Die Umsetzung der Pädophileninitiative ist ein Murks. Schuld sind jene, die bewusst den Rechtsstaat aushebeln wollten.

Jedes Kind soll unversehrt aufwachsen dürfen. Wenn es um ihren Schutz vor Pädophilen geht, soll es keine Kompromisse geben. Bis hierher sind sich wohl alle ­einig. Die Pädophileninitiative lieferte einen Vorschlag, wie dieses Ziel erreicht werden soll: mit einem Verbot für verurteilte Pädosexuelle, berufliche oder ehrenamtliche Tätigkeiten mit Kindern auszuüben. Ohne Einzelfallüberprüfung. Auf Lebzeiten.

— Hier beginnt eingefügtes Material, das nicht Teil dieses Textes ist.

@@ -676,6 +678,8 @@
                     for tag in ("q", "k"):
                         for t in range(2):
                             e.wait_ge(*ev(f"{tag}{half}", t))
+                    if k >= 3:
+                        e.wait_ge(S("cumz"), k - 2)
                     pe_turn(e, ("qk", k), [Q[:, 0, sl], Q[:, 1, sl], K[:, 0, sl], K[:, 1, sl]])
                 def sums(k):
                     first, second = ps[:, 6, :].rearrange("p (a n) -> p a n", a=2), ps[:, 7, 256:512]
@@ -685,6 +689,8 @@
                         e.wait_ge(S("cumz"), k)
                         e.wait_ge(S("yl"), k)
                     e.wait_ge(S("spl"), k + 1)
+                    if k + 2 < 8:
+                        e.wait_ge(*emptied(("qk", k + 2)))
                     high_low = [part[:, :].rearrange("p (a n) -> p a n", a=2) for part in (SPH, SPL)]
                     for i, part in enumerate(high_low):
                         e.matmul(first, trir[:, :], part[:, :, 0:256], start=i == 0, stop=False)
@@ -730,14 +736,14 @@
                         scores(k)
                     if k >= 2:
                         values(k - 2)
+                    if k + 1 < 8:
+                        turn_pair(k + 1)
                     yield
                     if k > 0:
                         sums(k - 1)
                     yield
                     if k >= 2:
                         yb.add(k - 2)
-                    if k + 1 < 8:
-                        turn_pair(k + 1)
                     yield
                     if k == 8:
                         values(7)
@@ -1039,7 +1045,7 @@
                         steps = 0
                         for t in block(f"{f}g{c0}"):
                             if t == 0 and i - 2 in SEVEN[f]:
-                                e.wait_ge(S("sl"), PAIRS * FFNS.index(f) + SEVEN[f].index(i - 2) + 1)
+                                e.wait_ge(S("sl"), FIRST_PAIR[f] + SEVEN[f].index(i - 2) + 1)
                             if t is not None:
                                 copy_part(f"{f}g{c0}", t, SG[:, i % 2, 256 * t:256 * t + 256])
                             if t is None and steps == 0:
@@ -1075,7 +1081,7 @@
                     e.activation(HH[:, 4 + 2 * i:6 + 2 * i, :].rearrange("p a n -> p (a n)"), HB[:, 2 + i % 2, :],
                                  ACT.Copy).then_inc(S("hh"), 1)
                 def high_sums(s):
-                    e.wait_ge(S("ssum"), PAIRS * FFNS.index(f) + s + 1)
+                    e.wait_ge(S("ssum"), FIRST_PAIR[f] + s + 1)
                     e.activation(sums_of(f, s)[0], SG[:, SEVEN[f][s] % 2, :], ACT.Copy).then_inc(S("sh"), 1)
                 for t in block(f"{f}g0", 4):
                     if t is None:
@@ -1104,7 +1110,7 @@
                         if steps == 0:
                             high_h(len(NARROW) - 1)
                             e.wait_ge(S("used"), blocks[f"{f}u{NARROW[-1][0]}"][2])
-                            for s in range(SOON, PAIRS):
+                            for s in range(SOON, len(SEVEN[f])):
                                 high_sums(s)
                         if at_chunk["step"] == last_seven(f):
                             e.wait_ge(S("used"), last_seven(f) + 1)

Trotzdem hat der Bundesrat eine Härtefallklausel in das Ausführungsgesetz eingebaut, die offensichtlich ungerechte Fälle verhindern soll. Zudem sollen gewisse Täter nach zehn Jahren eine Überprüfung des Verbots beantragen dürfen. Damit soll der Konflikt mit der Europäischen Menschenrechtskonvention in Grenzen gehalten werden. Doch die Klausel steht im Widerspruch zur Initiative, die ausdrücklich ein «endgültiges» Berufsverbot verlangt. Daran ändert auch die Kommunikation von Justizministerin ­Simonetta Sommaruga nichts, die mit Adjektiven wie «lebenslänglich», «ausnahmslos» und «endgültig» eine buchstabengetreue Umsetzung suggeriert.